孔穎達:「極數知來之謂占」者,謂窮極蓍策之數,豫知來事,占問吉凶,故云「謂之占」也。「通變之謂事」者,物之窮極,欲使開通,須知其變化,乃得通也。凡天下之事,窮則須變,萬事乃生,故云「通變之謂事」。「陰陽不測之謂神」者,天下萬物,皆由陰陽,或生或成,本其所由之理,不可測量,之謂神也,故云「陰陽不測之謂神」。

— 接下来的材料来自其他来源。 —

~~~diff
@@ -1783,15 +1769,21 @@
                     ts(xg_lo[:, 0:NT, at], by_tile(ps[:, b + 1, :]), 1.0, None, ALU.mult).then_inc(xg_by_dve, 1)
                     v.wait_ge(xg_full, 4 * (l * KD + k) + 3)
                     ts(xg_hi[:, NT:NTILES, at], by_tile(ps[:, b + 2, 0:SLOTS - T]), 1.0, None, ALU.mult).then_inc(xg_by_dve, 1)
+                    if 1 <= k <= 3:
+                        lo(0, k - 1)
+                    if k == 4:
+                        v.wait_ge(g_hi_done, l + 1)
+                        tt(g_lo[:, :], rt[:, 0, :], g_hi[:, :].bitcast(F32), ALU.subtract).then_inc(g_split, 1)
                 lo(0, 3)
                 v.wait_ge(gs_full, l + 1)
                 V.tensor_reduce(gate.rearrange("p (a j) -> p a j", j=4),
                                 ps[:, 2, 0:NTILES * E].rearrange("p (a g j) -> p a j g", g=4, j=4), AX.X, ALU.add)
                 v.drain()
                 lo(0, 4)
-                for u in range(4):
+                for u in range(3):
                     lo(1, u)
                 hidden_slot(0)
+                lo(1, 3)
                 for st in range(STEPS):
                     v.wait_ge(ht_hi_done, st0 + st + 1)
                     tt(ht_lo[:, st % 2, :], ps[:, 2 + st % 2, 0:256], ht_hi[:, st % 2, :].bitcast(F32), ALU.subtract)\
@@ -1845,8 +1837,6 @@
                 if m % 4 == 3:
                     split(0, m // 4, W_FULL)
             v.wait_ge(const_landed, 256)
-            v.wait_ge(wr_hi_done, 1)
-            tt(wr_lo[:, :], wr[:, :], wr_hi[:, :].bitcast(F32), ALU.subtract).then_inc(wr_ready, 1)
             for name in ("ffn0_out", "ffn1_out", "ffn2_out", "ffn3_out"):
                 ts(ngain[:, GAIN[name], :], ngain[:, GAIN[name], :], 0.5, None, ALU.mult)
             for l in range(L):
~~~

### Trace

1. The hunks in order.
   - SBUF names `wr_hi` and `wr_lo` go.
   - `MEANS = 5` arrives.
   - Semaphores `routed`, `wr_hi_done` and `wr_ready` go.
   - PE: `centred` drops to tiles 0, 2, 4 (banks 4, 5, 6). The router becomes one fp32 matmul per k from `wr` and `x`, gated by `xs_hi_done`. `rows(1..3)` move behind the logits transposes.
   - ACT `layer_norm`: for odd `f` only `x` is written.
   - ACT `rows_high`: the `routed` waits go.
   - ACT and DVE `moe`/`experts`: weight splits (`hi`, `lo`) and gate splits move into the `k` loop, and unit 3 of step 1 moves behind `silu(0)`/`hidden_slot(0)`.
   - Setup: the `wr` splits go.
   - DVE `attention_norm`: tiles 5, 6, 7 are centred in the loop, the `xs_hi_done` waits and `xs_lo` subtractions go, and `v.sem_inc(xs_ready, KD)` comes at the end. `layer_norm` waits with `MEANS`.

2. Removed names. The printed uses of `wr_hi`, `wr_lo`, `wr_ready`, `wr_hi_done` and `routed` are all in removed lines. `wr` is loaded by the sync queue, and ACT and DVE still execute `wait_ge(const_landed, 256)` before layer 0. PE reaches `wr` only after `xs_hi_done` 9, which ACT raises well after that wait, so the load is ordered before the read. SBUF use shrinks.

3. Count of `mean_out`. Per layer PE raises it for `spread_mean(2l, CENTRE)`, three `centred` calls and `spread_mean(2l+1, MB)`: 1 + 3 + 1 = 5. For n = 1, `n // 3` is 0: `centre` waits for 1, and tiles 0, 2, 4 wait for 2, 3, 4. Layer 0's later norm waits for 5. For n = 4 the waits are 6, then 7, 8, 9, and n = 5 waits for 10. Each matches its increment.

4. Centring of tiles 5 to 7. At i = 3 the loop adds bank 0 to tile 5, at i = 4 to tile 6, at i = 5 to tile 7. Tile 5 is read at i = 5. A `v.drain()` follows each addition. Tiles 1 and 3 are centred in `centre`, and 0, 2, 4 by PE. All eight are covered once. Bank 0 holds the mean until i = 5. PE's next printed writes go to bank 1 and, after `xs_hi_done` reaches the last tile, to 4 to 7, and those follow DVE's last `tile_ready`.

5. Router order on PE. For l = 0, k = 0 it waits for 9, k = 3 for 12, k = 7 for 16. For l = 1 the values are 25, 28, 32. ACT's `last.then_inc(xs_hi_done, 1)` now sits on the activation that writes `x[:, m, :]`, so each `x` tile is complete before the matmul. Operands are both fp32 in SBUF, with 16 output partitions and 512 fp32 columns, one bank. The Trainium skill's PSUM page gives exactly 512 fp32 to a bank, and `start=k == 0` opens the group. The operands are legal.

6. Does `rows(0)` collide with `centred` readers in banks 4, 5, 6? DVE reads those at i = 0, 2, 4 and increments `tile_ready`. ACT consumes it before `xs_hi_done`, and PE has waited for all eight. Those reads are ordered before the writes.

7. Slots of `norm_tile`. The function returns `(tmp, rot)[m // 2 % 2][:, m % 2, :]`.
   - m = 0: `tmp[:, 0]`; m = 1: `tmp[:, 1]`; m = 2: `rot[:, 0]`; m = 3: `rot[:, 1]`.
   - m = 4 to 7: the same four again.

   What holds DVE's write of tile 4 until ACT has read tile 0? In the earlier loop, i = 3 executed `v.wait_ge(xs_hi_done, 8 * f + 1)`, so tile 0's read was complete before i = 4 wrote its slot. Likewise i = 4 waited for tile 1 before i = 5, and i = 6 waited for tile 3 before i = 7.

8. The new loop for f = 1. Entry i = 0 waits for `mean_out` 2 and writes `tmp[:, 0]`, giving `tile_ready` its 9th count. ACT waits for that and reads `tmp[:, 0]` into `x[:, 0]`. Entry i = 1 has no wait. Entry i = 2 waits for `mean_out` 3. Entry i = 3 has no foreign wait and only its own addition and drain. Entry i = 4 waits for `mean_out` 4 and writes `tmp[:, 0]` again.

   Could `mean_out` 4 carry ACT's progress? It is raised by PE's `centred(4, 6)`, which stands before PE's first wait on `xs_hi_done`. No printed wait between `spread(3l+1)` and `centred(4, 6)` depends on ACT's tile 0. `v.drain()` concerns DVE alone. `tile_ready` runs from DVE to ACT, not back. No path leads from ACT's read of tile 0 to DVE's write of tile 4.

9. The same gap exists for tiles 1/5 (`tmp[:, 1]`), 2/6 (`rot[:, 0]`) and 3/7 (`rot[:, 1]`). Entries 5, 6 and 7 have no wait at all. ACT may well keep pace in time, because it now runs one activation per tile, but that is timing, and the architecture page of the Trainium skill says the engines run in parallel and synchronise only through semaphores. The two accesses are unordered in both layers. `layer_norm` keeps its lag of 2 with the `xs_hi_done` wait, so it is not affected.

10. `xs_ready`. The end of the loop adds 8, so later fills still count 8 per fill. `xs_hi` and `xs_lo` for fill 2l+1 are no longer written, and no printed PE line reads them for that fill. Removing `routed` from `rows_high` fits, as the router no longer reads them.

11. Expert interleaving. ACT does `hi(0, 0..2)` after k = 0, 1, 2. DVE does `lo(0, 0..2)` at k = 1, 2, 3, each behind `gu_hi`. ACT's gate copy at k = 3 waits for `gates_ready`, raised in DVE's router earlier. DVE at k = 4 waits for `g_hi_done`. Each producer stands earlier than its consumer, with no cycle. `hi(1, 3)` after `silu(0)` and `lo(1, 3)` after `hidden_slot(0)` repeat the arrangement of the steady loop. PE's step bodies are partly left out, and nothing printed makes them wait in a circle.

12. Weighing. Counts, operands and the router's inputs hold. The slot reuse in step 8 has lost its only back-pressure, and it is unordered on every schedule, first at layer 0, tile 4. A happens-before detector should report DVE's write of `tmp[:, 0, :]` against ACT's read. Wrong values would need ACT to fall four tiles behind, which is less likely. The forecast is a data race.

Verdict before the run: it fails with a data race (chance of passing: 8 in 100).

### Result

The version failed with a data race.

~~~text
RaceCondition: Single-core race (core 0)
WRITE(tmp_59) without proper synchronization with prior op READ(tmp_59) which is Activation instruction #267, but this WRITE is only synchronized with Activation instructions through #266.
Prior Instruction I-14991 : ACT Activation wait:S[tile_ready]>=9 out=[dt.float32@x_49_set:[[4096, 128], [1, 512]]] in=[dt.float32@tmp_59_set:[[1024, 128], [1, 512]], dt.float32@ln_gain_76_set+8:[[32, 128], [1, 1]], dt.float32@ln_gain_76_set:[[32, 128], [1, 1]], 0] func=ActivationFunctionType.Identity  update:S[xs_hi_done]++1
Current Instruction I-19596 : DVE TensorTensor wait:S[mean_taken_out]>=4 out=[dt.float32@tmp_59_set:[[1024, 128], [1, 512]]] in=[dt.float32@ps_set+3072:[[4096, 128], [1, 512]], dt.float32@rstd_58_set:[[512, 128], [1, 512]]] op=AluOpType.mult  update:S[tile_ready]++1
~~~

《本義》:占,筮也,事之未定者,屬乎陽也。事,行事也,占之已決者,屬乎陰也。極數知來,所以通事之變。張忠定公言公事有陰陽,意蓋如此。張子曰:「兩在,故不測。」

俞琰:或言通變,或言變通,同與。曰:「窮則變,變則通」,易也。「通其變,使民不倦」,聖人之用易也。

張振淵:成象二條,本生生之謂易來,舉乾坤,見天地間無物,而非陰陽之生生。舉占事,見日用間無事,而非陰陽之生生。

谷家杰:生生謂易,論其理也。有理即有數,陰陽消息,易數也。推極之可以知來,占之義也,通數之變,亦易變也。變不與時偕極,通之即成天下之事。

徐在漢:一陰一陽,無時而不生生,是之謂易。成此一陰一陽生生之象,是之謂乾,效此一陰一陽生生之法,是之謂坤,極一陰一陽生生之數而知來,是之謂占。通一陰一陽生生之變,是之謂事。